3.3. In Vitro Drug Release from Coated Implants
The results described in previous sections show that these implants can be used for sustained drug delivery over periods of several weeks. The treatment of some medical conditions, especially chronic conditions, can be improved significantly with drug delivery devices capable of providing drug release over prolonged periods of time. These periods of time range from months up to years for potent compounds such as hormones. Examples of this will be the treatment of chronic conditions or even pre-exposure prophylaxis of human immunodeficiency disease (HIV).
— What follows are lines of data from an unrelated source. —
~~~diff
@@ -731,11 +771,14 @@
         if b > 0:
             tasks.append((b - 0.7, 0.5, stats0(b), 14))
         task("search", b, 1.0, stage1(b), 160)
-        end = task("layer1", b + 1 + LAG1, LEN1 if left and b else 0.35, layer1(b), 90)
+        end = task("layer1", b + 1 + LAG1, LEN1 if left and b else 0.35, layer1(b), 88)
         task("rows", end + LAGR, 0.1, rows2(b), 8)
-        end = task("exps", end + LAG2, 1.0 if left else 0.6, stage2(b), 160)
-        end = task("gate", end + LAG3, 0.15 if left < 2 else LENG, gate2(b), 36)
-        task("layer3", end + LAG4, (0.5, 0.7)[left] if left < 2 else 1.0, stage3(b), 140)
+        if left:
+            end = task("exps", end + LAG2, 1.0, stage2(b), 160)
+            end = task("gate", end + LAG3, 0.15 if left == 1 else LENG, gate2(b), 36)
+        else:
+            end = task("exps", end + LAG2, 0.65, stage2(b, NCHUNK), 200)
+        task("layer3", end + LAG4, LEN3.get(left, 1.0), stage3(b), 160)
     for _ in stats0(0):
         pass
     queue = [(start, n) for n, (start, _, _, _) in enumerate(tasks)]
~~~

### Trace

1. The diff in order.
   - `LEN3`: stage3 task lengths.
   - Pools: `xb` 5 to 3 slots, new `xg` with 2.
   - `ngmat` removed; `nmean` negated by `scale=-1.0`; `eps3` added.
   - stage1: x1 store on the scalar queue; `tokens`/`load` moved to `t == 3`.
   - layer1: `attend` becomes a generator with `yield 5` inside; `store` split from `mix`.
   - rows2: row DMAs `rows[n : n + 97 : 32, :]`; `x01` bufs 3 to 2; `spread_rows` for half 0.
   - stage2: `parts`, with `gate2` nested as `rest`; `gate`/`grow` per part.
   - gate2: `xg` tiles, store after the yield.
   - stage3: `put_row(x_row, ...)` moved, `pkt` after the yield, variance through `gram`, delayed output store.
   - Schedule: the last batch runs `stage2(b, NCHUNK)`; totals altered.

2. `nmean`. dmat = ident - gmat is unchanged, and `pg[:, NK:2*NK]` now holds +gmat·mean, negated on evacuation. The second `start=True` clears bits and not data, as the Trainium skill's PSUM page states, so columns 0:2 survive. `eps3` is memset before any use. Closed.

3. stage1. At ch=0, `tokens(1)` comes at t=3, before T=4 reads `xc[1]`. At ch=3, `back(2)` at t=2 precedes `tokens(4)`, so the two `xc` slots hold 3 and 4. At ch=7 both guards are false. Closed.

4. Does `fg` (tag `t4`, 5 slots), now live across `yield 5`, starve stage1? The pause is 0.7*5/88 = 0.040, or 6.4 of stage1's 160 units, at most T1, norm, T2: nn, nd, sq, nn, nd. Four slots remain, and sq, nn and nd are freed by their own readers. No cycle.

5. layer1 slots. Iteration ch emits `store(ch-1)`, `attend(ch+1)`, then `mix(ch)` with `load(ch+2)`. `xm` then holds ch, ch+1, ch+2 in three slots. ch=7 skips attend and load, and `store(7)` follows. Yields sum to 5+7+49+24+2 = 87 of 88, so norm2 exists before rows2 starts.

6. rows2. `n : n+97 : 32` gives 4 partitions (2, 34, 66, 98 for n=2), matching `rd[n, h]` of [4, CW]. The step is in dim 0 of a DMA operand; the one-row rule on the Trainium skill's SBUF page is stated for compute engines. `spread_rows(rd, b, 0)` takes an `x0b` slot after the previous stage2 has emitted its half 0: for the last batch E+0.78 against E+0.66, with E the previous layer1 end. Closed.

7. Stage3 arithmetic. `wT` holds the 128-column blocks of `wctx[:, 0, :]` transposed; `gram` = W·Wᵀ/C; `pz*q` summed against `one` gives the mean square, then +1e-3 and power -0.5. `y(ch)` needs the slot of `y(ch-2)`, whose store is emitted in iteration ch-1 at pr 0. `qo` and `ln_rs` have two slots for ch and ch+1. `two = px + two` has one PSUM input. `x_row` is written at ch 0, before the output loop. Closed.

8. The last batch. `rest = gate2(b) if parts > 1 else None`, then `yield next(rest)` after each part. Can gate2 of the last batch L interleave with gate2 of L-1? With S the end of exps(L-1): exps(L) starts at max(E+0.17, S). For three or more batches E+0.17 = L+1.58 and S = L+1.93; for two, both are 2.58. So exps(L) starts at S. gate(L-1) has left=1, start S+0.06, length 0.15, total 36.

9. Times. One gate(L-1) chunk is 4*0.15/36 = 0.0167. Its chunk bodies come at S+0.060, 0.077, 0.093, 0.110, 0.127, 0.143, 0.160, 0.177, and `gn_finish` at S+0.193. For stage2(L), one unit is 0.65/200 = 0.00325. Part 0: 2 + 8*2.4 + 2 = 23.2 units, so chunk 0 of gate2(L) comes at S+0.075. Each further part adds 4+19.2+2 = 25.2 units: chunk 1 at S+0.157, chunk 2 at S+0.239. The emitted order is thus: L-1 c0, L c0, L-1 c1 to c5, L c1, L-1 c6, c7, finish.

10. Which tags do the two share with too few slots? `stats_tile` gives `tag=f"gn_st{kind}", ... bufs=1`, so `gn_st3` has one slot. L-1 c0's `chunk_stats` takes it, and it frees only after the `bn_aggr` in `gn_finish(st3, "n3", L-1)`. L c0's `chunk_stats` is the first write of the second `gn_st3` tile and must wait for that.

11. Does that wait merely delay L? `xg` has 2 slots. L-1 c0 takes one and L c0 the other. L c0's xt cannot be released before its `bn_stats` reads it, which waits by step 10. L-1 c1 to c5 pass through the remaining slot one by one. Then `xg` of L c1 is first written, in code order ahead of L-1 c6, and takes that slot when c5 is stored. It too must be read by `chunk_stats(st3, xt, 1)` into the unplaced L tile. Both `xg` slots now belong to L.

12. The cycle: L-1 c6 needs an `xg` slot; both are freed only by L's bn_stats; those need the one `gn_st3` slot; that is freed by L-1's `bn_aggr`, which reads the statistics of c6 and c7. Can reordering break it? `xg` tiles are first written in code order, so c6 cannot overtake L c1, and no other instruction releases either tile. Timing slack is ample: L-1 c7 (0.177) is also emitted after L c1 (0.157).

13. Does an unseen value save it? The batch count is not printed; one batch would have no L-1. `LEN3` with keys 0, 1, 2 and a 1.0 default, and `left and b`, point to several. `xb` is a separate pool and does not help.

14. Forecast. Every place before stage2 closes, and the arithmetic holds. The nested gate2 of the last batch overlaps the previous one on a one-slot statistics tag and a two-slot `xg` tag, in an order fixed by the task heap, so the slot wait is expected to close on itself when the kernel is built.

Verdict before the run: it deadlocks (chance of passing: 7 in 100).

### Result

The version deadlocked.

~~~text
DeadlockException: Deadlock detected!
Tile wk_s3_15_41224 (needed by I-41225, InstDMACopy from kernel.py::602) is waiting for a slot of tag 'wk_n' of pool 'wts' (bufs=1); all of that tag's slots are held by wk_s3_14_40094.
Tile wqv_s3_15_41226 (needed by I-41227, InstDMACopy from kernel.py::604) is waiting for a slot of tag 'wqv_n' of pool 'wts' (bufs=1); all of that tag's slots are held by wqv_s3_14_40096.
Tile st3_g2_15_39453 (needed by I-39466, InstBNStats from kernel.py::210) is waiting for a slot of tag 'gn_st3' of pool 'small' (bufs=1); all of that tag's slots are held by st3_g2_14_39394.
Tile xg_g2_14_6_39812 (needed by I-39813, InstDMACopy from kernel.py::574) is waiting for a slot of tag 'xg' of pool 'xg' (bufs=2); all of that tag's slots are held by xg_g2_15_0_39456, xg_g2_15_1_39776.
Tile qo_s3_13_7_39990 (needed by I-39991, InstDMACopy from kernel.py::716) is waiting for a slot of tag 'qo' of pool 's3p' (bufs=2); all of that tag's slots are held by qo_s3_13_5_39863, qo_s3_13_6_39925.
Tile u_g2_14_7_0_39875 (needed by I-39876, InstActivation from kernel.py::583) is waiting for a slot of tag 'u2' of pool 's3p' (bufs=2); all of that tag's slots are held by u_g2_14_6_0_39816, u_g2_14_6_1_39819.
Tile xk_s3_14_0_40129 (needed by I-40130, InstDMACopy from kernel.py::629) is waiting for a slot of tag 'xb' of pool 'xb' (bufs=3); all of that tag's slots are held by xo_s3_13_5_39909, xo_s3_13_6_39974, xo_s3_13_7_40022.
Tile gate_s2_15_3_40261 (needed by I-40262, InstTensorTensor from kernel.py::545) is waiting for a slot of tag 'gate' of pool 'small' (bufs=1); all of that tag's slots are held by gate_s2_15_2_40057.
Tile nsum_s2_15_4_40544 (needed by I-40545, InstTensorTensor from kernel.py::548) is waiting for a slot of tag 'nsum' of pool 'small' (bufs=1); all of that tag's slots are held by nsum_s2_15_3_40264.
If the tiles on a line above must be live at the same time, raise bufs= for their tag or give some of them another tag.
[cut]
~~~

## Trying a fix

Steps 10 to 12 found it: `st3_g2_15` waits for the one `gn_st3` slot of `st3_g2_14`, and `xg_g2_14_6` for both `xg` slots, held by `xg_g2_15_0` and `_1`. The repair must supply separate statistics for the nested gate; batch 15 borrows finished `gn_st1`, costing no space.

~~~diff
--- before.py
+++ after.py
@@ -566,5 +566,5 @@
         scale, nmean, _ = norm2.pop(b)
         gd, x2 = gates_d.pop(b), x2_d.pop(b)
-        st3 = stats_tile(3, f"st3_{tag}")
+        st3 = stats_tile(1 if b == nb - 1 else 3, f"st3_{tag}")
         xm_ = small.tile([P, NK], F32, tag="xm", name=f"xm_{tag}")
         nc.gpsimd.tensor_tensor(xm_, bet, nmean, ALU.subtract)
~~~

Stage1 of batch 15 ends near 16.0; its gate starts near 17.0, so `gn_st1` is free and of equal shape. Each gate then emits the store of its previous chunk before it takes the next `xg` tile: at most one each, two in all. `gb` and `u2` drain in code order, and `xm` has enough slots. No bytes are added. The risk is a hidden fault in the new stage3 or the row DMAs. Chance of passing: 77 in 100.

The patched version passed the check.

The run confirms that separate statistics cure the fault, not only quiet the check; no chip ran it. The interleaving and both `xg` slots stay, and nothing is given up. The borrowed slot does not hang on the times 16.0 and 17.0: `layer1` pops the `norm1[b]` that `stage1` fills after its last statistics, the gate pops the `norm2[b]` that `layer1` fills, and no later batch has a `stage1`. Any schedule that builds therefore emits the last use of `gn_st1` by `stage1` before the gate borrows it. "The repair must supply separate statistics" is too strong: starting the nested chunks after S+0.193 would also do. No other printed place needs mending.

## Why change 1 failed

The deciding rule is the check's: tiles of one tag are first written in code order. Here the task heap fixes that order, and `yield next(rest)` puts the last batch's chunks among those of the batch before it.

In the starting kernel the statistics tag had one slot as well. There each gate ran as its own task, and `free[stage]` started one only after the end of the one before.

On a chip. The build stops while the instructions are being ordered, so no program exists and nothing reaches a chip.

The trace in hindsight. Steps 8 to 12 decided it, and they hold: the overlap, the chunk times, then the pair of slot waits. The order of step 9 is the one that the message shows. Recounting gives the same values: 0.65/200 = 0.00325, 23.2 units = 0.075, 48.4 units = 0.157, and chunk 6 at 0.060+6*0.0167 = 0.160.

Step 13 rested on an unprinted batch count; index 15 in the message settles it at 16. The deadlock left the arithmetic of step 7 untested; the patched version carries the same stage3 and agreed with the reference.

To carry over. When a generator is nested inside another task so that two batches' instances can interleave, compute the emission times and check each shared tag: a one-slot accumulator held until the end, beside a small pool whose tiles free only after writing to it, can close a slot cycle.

A good alternative to obtain implants with prolonged drug release profiles is to coat them with a membrane capable of sustaining drug release [55
]. Accordingly, a simple dip coating procedure can be used to prepare implants with prolonged drug release profiles. Accordingly, a thin film covers the surface of the implant acting as a rate controlling membrane [9
]. Figure 9
shows the release profile of MB from implants (Implant B) coated with a PCL-based formulation. It can be seen that the PCL rate controlling membrane is capable of providing sustained drug releases over periods of 300 days. Interestingly, non-coated equivalent implants showed MB release profiles extended over only four days (Figure 6
). These results suggest that PCL coating could be an ideal approach for applications that require drug release over longer periods of time. PCL has been described previously as a good candidate to prepare rate controlling membranes for drug delivery applications [9
]. PEG membranes have been used before to release tenofovir alafenamide for HIV pre-exposure prophylaxis [56
]. These systems achieved prolonged releases between 100 and 200 days. Considering that tenofovir alafenamide shows a lower water solubility than MB, the system described has great potential for sustaining the release of hydrophilic molecules as MB showed up to 300 days of release.